We like to think of Web Analytics as a brave new world. I often see “web analytics is in its infancy” used as a means to brush away worries about measurement gaps and adoption. We seem to rest our assumptions on a main base assumption that while users may not behave as we expect, they will still behave in a fairly uniform way within that frame of the unexpected. With websites becoming more community-based and interactive, pandering to the wants and perceived needs of the visitor/customer, do insights lose focus as visits become more personalised?
Visitors are no longer plodding through websites, quietly adding to cart, leaving a site when clicking on an exit link (that old chestnut) – they’re free running all over the web creating more of a collective experience. Why open a door and step through when you can leap over a wall? Semantic arguments over art and science aside, there is a need for greater context in the way understanding is applied to outcomes measured.
Are arguments over the definition of a “bounce” not a touch moot when a “bounce” can be interpreted completely differently on a blog and a shopping site? Surely a compound metric is required here, not a measurement of how many people viewed one page on a site. Contextual metrics would imply that the same measure has a different meaning depending on the type of site involved. Shouldn’t the argument be moved to a different level?
These are simply my own observations, but over the last year I have noticed more and more instances of people acting like people on the internet, instead of the sheep we’ve all come to love and predict. Give a man a fish and he’ll eat for a day, teach him to fish and you lose all sense of control! Have insights derived from web analytics brought about a revolution in autonomy which has added to the complexity of web analytics itself? Accursed free will!

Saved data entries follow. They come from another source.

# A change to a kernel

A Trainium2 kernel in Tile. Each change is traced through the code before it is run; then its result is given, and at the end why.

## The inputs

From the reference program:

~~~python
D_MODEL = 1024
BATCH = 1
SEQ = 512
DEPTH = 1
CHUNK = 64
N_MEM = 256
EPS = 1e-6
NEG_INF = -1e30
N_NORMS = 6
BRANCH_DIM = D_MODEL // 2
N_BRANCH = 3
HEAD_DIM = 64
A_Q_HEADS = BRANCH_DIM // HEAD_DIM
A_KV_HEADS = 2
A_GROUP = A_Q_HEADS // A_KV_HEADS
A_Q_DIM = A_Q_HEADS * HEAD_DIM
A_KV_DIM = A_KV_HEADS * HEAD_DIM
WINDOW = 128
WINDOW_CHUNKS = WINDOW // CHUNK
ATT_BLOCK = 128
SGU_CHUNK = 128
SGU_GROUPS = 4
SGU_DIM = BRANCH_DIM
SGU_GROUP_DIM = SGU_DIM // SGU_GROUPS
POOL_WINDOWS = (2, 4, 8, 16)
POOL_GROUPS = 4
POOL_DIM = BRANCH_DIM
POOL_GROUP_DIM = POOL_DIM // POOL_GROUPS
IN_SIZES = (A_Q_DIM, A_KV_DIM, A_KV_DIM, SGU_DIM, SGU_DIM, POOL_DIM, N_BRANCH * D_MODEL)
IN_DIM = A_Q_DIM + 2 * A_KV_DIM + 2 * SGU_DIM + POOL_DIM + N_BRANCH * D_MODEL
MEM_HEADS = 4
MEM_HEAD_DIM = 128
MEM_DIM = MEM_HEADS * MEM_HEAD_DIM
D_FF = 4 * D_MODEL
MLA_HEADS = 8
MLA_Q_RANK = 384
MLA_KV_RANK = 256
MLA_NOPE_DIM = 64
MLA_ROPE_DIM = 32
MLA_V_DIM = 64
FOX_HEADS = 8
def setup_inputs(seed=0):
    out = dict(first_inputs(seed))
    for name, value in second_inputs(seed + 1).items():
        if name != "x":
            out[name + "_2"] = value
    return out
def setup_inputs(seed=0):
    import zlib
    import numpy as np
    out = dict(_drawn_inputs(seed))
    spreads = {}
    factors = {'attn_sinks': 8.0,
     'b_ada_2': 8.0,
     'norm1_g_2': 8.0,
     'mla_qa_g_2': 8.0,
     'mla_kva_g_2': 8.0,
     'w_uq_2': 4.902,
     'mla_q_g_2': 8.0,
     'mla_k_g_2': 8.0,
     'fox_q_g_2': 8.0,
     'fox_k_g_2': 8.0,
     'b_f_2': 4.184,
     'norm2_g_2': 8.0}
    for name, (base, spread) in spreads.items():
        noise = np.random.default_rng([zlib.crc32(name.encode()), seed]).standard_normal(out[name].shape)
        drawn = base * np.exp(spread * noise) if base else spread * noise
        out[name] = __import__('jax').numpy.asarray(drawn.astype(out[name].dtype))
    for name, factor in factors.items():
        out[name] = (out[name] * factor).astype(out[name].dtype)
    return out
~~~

We need to remember that web analytics is not simply the act of measurement or the act of interpretation; it is an organism that we need to nurture if it is to survive. As we come to the end of 2009, here is a list of sins to which I must confess. I and my kind are surely kicking at the supporting wall of web analytics and must be reigned in!

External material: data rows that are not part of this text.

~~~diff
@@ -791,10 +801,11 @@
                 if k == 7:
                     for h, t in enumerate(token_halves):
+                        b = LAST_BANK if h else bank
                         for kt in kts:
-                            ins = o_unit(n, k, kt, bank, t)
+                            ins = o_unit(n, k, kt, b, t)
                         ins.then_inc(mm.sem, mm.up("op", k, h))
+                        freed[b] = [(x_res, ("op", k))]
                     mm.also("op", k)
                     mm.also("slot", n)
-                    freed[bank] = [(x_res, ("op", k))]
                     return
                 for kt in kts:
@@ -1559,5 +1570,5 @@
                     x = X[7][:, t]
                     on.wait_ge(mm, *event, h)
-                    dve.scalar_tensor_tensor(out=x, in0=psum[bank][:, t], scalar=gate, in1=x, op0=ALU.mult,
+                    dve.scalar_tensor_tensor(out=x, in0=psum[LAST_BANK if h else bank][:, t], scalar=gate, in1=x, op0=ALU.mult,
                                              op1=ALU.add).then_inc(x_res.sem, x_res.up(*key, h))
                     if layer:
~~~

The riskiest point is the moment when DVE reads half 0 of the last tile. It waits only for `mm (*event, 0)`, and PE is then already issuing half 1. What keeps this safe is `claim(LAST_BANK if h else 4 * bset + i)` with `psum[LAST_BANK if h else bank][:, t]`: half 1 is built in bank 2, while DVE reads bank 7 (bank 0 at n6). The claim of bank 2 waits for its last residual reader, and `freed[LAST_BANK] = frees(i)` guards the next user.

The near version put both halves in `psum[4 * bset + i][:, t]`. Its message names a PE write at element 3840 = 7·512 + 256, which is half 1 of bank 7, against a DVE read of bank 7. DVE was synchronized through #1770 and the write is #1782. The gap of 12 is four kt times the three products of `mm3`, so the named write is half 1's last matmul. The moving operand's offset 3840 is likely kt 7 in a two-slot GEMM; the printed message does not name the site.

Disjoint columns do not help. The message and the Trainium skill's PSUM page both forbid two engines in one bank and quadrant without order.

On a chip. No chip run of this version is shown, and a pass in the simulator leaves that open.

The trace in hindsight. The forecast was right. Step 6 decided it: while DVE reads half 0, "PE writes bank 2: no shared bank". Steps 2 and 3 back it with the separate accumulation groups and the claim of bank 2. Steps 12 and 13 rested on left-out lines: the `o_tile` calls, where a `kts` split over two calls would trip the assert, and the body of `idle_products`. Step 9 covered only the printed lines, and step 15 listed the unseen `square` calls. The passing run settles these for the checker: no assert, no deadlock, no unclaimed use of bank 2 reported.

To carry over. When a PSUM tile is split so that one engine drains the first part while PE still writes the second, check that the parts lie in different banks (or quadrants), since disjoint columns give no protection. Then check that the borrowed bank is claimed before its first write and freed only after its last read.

- Tabbed Browsing: Oh, thou loathsome though entrancing Siren, how you have transformed the way in which I trawl the internet! I confess I have left umpteen windows open, broken sessions with abandon, comparison-shopped across several shopping sites at once (filling multiple carts, then abandoning all for no discernable reason), left useful pages open for the entire day, given the impression I had great interest in an article when really I had just forgotten to close it… I could not be said to have a cogent behavioural pattern in any of these sites – I auto-pilot my way through them and across them.
A year ago, I behaved completely differently, with far more order to my browsing, simply because I didn’t like to have more than one browser window open. - Search Engines are “the internet”: I remember (to my chagrin) laughing and making cruel jibes at someone who thought of a search engine as the homepage of all web content. I mocked them with my compulsively organised bookmarks as they used a search phrase to call up their favourite news site every single day to check the headlines. But now, I find myself often doing the very same thing! It’s the same number of steps to open a bookmark and query a search engine (especially if you have compulsively organised bookmarks) if you know what you’re looking for, and there are sites I have never bothered to save but visit every day. I find it quicker than typing in the URL (which I may never bother to learn), and faster than opening my bookmarks.
- Search is the only form of navigation: I have abandoned sites on the homepage because there was no search bar available and will confess to have done this without even attempting to use the (possibly wonderful) navigation system available. I’m part of the instant gratification generation I’m afraid – I don’t want to navigate through Books / Science / Freaky Monkeys, when I could save time by typing “Freaky Monkeys” and clicking search. Anecdotally, it seems that people want websites to behave like search engines (because everyone loves search engines, right?). They just want search engines with pretty pictures.
- Security is not my problem: I’m a fan of privacy. I’ve used dummy email addresses to sign up for newsletters just in case a website’s promise to “never knowingly share” my data proves to be mere lip-service. I will go to that kind of trouble myself, but so help me, if a website tries to force me to get involved in the security process I back off, snarling menacingly. Just go ahead and try to get me to complete a form where a “strong” password is obliged. Goodbye. Better luck next time.
But if you let me use “password” as my password and the account is compromised – it’s your fault. It’s only natural.
So, as we look towards 2010, reflect upon your own sins. How have you contributed to the Ovine Revolution this year? How do we measure that which is increasingly varied? How do we interpret that which is increasingly multifaceted?
Don’t we need to stop seeing web analytics as a baby and start seeing it as a quickly growing toddler that can make us all proud if we take a little more care in our parenting?